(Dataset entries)

⁂

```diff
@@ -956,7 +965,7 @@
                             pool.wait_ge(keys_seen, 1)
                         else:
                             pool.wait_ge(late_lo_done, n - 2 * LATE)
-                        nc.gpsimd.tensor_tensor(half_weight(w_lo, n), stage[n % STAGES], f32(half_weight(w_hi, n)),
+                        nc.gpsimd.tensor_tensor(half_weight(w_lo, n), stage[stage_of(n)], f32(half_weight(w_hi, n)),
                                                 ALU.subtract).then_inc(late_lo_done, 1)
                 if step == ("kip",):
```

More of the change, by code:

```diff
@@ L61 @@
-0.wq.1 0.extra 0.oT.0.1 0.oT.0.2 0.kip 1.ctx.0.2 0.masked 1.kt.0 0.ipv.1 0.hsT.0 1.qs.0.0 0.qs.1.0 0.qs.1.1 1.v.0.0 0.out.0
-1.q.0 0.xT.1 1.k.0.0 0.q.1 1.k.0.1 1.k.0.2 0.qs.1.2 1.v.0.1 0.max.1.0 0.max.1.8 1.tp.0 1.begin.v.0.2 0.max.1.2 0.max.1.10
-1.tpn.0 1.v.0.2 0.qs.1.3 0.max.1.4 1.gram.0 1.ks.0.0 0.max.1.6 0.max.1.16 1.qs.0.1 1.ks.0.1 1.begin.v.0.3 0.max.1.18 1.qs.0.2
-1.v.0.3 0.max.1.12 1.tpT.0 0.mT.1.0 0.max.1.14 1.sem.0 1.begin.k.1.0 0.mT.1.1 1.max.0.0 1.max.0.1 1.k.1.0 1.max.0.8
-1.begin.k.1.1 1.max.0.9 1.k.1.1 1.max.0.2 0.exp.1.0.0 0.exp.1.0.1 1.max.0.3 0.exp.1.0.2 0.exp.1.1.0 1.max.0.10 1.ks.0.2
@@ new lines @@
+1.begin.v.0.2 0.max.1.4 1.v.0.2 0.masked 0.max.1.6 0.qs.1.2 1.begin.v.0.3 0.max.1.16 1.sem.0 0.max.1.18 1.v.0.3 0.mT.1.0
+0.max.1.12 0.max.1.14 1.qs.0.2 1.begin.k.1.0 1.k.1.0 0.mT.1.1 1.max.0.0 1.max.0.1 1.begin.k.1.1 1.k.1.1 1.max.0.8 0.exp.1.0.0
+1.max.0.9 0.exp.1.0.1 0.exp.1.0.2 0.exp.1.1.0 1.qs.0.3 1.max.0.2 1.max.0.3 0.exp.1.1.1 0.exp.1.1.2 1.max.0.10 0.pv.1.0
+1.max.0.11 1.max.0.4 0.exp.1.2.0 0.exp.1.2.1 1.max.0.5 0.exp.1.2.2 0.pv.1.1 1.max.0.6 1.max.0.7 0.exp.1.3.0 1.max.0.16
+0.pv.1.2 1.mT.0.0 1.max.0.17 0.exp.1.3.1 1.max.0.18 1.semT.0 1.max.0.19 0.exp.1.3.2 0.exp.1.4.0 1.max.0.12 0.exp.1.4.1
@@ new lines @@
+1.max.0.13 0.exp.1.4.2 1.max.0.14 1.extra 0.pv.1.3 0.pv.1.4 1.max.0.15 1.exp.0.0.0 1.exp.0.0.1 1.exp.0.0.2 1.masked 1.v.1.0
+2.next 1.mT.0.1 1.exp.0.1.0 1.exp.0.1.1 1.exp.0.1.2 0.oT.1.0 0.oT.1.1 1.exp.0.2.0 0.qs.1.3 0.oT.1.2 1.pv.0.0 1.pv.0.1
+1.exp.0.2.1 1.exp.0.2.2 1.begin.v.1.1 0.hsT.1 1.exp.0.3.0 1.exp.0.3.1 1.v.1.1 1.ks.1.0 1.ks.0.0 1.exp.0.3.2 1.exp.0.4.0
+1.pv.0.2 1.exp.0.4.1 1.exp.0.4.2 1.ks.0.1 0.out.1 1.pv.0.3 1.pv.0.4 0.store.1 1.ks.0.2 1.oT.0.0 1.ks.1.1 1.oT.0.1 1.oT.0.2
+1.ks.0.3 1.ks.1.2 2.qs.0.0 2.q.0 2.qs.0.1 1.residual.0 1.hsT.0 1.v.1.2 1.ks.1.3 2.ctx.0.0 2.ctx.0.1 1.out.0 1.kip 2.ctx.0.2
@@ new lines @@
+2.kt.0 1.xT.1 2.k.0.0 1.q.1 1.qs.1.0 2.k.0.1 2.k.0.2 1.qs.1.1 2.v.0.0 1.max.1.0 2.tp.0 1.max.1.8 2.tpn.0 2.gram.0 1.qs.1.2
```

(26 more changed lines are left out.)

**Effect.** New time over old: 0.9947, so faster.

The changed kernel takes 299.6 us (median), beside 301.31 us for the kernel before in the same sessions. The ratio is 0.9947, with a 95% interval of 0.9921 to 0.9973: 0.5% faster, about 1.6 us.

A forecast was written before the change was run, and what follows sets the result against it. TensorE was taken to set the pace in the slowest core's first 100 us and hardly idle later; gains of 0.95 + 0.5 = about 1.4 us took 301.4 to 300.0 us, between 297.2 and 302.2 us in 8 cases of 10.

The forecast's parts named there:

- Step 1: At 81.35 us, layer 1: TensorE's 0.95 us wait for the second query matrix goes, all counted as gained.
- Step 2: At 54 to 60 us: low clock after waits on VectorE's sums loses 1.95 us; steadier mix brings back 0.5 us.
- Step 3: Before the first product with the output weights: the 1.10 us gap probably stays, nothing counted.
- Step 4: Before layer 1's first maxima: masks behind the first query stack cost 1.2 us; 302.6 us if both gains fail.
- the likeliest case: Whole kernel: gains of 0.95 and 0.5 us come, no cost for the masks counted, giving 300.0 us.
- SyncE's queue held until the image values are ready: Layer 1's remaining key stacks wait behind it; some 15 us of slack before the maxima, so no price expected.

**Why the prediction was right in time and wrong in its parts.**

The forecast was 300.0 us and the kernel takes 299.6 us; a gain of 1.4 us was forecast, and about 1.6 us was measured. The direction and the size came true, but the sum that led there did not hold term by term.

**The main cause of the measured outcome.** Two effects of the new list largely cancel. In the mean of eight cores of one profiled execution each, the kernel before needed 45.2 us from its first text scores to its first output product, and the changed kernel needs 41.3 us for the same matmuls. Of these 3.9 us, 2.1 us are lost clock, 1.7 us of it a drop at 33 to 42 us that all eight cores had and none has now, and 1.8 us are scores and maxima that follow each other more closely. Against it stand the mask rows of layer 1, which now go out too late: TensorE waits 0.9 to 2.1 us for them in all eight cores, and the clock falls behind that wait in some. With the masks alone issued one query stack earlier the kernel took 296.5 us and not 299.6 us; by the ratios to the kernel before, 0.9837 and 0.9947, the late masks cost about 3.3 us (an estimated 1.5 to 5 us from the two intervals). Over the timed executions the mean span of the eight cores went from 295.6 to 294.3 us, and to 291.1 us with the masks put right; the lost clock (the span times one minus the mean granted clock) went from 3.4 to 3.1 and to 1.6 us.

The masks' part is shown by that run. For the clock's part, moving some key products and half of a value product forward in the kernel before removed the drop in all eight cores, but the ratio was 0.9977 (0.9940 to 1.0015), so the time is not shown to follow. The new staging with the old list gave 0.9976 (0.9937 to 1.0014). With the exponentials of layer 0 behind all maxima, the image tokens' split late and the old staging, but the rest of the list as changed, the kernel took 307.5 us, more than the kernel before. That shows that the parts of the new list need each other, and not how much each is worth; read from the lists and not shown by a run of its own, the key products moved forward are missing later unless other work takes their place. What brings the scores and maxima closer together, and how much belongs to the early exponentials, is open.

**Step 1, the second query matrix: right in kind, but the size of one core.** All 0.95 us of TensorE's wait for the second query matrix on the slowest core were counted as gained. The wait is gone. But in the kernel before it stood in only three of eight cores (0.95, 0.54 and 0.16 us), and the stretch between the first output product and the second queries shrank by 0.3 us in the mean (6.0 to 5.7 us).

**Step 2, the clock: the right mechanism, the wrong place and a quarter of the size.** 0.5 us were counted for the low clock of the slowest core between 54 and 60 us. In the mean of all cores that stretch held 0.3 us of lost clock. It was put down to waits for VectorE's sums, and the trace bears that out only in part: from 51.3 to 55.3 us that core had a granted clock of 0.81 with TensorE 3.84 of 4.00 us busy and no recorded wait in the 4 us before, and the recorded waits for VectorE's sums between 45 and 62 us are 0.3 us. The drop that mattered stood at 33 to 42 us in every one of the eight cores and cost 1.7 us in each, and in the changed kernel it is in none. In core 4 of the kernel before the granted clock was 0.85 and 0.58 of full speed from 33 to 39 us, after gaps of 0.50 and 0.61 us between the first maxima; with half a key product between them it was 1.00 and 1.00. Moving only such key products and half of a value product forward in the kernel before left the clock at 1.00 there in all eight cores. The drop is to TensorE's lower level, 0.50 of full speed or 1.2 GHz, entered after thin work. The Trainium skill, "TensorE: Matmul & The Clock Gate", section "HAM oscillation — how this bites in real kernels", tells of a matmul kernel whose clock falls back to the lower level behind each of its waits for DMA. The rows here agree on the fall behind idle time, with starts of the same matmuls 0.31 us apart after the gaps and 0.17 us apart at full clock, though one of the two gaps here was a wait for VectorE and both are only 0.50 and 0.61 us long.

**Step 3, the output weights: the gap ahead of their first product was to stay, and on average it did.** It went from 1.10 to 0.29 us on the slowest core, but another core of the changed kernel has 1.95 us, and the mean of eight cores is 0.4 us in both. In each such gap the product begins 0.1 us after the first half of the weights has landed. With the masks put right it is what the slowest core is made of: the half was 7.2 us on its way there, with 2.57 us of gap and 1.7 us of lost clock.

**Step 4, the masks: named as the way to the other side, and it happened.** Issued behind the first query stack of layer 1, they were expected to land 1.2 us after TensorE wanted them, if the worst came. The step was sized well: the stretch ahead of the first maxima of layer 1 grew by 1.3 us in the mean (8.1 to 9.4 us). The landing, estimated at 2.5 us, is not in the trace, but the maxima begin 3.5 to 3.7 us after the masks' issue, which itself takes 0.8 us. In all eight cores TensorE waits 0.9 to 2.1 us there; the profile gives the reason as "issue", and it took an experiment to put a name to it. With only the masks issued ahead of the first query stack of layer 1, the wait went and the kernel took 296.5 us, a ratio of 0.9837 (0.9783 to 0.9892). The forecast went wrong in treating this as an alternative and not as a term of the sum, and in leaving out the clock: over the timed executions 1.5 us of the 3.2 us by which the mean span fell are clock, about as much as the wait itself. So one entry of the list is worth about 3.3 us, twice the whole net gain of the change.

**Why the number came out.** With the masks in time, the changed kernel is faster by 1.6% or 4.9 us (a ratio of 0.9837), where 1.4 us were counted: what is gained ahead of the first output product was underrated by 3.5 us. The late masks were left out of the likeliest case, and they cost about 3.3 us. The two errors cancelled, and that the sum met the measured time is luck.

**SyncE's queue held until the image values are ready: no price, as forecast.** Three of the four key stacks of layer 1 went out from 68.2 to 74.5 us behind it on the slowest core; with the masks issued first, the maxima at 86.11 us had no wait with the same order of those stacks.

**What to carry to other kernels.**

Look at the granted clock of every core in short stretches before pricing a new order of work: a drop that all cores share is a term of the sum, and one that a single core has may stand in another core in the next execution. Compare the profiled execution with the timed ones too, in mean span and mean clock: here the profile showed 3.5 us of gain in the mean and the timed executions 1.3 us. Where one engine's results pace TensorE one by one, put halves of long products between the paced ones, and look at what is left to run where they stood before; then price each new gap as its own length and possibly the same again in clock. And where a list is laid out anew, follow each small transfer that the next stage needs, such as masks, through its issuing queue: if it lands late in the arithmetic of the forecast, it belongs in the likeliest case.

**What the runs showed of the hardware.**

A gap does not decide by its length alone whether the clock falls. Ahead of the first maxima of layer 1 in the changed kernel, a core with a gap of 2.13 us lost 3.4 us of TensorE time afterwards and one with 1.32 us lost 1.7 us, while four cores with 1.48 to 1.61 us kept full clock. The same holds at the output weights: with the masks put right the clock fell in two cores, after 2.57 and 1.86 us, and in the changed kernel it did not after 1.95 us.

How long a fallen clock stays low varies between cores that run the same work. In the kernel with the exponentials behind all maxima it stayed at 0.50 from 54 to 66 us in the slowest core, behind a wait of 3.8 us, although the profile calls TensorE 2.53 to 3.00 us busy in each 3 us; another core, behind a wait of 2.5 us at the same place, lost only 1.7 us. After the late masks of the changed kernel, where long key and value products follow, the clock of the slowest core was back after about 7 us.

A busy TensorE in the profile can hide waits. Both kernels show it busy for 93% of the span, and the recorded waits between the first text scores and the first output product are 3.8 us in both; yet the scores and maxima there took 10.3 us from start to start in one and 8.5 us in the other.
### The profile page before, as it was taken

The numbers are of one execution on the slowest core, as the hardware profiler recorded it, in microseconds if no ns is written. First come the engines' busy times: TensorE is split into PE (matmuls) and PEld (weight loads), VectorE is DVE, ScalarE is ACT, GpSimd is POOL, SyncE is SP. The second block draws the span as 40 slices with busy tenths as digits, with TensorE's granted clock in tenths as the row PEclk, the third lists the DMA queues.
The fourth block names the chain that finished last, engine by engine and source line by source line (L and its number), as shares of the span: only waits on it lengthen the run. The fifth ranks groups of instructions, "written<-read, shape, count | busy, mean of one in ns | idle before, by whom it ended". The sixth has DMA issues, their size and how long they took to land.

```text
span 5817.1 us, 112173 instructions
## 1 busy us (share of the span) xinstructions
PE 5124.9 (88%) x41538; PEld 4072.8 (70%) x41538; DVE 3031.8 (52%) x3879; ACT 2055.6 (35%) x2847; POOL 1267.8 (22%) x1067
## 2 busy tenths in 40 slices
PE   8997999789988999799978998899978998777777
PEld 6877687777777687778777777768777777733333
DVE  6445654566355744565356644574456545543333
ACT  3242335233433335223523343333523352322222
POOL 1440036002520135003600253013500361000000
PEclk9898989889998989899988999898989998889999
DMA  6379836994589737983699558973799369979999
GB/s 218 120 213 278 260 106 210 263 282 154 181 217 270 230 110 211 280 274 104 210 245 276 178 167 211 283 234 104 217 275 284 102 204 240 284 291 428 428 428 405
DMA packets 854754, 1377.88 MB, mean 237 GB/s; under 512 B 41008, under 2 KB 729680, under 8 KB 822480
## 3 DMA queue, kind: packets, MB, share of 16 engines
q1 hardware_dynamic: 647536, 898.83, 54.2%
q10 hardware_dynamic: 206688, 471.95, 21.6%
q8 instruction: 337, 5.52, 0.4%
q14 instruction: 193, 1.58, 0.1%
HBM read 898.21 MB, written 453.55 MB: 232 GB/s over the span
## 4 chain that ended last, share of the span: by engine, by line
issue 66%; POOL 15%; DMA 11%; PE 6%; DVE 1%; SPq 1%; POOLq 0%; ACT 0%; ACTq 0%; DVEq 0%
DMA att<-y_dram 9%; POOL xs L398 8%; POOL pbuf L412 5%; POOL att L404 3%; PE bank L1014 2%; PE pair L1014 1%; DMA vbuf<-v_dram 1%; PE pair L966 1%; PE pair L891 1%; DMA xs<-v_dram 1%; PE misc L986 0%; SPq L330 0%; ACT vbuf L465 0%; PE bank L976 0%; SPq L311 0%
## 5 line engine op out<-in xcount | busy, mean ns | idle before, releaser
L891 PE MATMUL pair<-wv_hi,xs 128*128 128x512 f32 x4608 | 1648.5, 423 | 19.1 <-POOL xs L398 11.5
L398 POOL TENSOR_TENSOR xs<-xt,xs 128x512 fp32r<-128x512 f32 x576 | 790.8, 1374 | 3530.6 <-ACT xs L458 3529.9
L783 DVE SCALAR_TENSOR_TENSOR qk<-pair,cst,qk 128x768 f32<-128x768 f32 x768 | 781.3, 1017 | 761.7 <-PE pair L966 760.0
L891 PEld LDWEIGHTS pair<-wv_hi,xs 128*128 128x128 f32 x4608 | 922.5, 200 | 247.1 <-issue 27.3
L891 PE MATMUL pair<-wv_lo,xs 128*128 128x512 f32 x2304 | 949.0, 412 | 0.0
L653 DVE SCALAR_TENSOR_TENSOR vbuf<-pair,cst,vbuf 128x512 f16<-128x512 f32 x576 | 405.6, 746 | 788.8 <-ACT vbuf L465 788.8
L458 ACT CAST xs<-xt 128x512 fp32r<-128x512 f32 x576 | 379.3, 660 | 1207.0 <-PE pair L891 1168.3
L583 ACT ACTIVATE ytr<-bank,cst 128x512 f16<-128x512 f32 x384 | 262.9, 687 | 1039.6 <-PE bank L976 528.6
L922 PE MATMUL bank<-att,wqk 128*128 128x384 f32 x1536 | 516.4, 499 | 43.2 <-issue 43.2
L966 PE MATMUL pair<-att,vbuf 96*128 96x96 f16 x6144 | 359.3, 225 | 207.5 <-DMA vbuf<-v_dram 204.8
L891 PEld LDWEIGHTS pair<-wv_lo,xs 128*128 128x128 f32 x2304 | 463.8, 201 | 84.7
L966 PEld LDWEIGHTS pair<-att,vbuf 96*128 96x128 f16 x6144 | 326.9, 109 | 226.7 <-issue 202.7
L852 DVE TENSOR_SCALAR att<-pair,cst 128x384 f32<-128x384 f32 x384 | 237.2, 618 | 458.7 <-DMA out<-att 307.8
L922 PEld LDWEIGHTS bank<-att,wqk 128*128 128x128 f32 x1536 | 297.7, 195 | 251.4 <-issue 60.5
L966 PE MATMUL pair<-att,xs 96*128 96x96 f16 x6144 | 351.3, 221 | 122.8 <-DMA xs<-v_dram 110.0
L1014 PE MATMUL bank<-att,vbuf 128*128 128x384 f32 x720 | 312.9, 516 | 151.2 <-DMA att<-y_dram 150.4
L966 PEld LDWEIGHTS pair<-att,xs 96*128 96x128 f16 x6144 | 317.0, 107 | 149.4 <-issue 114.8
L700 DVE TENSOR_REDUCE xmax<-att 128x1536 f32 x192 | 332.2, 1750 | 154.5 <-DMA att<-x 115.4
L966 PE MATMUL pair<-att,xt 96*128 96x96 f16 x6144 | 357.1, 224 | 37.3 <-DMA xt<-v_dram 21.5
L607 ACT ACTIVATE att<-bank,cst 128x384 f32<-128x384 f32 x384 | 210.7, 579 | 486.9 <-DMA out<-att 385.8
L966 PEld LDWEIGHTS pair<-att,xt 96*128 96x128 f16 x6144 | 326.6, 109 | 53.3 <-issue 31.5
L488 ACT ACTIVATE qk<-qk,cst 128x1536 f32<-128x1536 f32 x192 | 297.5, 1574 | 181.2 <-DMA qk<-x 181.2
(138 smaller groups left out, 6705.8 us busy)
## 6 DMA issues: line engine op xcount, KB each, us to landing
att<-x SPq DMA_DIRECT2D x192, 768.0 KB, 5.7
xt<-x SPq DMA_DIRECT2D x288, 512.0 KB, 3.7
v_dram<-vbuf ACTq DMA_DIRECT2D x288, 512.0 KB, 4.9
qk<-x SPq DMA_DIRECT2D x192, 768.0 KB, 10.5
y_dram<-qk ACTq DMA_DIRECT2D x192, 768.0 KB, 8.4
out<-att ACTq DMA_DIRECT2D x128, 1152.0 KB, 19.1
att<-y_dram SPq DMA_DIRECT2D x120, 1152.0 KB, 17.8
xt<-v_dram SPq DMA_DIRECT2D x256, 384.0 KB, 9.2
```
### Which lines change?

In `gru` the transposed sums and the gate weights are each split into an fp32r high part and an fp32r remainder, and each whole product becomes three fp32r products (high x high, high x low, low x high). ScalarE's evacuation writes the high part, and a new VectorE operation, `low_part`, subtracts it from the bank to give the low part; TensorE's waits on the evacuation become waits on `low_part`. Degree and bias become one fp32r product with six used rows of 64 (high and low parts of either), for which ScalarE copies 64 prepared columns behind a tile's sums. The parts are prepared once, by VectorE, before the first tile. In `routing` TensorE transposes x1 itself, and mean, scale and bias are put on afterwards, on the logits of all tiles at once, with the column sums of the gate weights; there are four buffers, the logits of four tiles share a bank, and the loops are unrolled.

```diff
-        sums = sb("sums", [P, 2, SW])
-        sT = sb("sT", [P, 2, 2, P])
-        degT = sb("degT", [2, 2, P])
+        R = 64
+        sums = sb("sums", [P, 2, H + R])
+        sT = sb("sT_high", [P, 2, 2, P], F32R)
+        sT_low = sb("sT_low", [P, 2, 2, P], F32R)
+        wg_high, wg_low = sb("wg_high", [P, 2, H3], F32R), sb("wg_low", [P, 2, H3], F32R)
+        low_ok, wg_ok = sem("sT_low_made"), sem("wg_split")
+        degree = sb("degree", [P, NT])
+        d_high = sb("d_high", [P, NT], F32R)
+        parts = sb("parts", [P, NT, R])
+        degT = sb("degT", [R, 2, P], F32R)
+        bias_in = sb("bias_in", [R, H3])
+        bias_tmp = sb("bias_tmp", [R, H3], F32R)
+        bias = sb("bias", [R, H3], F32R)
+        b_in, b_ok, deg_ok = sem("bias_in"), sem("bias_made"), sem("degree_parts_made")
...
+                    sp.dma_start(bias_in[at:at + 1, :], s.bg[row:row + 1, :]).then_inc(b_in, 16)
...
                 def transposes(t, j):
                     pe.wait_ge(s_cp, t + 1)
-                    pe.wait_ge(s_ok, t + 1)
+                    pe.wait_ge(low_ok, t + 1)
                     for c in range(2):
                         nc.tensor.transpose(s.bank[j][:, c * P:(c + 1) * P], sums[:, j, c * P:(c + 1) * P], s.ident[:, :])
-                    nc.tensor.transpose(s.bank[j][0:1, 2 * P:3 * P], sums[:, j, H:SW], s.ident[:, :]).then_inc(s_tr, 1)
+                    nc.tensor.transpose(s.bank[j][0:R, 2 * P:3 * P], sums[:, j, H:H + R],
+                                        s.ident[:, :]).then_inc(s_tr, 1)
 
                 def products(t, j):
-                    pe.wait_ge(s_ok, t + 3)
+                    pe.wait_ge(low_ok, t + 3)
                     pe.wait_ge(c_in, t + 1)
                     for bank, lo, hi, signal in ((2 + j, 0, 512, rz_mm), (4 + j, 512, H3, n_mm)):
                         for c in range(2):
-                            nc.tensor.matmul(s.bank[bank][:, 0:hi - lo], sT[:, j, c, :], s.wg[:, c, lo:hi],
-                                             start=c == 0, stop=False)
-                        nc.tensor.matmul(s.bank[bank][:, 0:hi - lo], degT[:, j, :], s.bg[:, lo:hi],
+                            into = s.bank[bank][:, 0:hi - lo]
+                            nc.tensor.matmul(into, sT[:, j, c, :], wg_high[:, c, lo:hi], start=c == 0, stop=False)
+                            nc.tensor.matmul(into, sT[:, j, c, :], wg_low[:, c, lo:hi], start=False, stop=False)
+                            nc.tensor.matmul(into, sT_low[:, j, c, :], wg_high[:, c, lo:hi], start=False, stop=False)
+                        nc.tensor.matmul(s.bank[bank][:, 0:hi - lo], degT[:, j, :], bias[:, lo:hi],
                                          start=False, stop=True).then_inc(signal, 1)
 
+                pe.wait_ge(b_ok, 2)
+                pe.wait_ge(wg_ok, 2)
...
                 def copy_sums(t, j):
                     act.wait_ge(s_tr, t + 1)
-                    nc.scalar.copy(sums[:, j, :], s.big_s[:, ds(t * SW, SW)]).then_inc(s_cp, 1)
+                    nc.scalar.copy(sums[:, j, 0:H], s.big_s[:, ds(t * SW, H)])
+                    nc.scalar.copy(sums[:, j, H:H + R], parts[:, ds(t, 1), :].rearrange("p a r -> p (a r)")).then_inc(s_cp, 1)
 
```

⁂

#### INSTRUCTIONS FOR THE TASK:
Identify all lines in the records above with the word "extra".

#### SOLUTION FOR THIS TASK:
-0.wq.1 0.extra 0.oT.0.1 0.oT.0.2 0.kip 1.ctx.0.2 0.masked 1.kt.0 0.ipv.1 0.hsT.0 1.qs.0.0 0.qs.1.0 0.qs.1.1 1.v.0.0 0.out.0
+1.max.0.13 0.exp.1.4.2 1.max.0.14 1.extra 0.pv.1.3 0.pv.1.4 1.max.0.15 1.exp.0.0.0 1.exp.0.0.1 1.exp.0.0.2 1.masked 1.v.1.0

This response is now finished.